Gas-on-gas competition (GOG) pricing clauses increased further in 2019, according to a wholesale gas price survey published by the International Gas Union (IGU) on July 2, climbing by one percentage point to 48.4%.

The growth of GOG mechanisms, whereby the price is determined by the interplay of supply and demand, was almost entirely at the expense of oil price escalation (OPE) mechanisms, under which the price is linked to that of a competing fuel, typically dated Brent. The share of OPEs, which are commonest in Aisa-Pacific, fell by around 1 percentage point to 18.5% last year. More LNG imports came under GOG mechanisms last year, in part because the US ramped up its Henry Hub indexed LNG exports and more LNG arrived in northwest Europe.

The share of LNG imports using the GOG mechanism has been growing over the last three years, from 25% in 2016 to 41% in 2019. In 2016-2018 this was solely because of rising spot LNG imports, but last year increased sales to Europe were also a factor.

Spot LNG sales are heavily concentrated in Asian markets, with China representing the largest spot LNG market last year, followed closely by Japan, with India in third place.

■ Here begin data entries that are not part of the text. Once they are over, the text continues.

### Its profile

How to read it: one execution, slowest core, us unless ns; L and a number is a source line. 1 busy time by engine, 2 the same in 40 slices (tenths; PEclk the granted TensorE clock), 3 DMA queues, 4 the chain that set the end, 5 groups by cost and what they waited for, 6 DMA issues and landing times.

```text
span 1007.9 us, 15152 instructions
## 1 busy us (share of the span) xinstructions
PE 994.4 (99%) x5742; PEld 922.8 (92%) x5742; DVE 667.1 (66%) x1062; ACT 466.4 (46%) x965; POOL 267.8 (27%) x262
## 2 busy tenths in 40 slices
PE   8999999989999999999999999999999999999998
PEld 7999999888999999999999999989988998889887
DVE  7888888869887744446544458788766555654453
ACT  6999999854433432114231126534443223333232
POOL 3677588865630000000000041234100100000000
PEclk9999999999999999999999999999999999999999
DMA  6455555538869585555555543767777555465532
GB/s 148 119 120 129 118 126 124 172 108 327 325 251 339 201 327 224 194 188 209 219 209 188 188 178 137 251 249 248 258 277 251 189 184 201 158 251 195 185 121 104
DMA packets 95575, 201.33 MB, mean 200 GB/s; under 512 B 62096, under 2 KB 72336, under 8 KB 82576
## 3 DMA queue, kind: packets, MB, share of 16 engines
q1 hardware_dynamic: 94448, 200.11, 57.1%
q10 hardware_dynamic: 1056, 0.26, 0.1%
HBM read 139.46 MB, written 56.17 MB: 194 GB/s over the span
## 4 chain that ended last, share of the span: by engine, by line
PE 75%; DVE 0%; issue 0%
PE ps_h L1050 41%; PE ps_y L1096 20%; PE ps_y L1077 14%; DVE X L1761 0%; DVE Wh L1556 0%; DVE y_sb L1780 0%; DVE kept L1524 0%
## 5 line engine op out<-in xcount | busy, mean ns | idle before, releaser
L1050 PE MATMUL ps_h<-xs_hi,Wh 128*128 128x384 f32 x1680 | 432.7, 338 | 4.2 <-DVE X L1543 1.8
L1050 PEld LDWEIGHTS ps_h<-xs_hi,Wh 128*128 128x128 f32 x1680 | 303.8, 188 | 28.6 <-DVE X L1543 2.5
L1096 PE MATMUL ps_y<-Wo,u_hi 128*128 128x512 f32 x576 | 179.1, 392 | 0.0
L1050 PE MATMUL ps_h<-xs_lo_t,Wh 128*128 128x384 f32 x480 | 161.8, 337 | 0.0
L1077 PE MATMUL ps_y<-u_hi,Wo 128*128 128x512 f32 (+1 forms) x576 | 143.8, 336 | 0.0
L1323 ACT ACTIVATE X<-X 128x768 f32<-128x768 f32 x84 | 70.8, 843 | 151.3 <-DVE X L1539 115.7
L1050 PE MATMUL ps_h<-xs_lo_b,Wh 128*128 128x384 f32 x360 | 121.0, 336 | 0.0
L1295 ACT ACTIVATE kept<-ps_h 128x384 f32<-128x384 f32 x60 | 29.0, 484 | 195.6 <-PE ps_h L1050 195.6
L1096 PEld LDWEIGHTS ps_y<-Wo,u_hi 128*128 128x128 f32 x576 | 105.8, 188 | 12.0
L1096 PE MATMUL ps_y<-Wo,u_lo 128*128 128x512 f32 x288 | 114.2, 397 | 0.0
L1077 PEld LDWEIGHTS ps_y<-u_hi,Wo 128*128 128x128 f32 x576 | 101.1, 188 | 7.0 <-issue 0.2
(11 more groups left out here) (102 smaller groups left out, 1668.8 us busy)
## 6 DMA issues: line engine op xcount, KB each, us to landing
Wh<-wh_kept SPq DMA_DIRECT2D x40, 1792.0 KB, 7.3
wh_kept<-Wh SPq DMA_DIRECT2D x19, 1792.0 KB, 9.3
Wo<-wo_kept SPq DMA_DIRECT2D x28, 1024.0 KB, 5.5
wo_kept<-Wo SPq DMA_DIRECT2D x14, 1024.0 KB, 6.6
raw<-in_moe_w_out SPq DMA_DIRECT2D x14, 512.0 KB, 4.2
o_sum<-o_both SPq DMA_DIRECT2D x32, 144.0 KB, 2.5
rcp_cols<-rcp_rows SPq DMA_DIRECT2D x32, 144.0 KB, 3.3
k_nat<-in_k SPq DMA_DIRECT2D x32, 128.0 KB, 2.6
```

Combined, the eight biggest markets – which also include Spain, South Korea, Italy, France and Turkey – made up 83% of all spot LNG cargoes last year. Spot cargoes accounted for 31.3% of total LNG imports while 60% of all GOG traded volumes were in the UK, Belgium and the Netherlands.

Source: IGU

Last year's rising global gas supply triggered a sharp drop in spot prices, according to the IGU's report. The only other year to record a lower global average was 2016. Europe drove the price decline, while Asia (China and the Indian sub-continent) and Asia-Pacific (wider Asian region) had relatively stable prices. Prices in these three regions had previously moved together since 2015, and prices in Europe and Asia Pacific since 2005.

Source: IGU

The IGU noted that gas prices still varied greatly in the countries surveyed, but have generally been converging since 2005 apart from a brief divergence in 2018.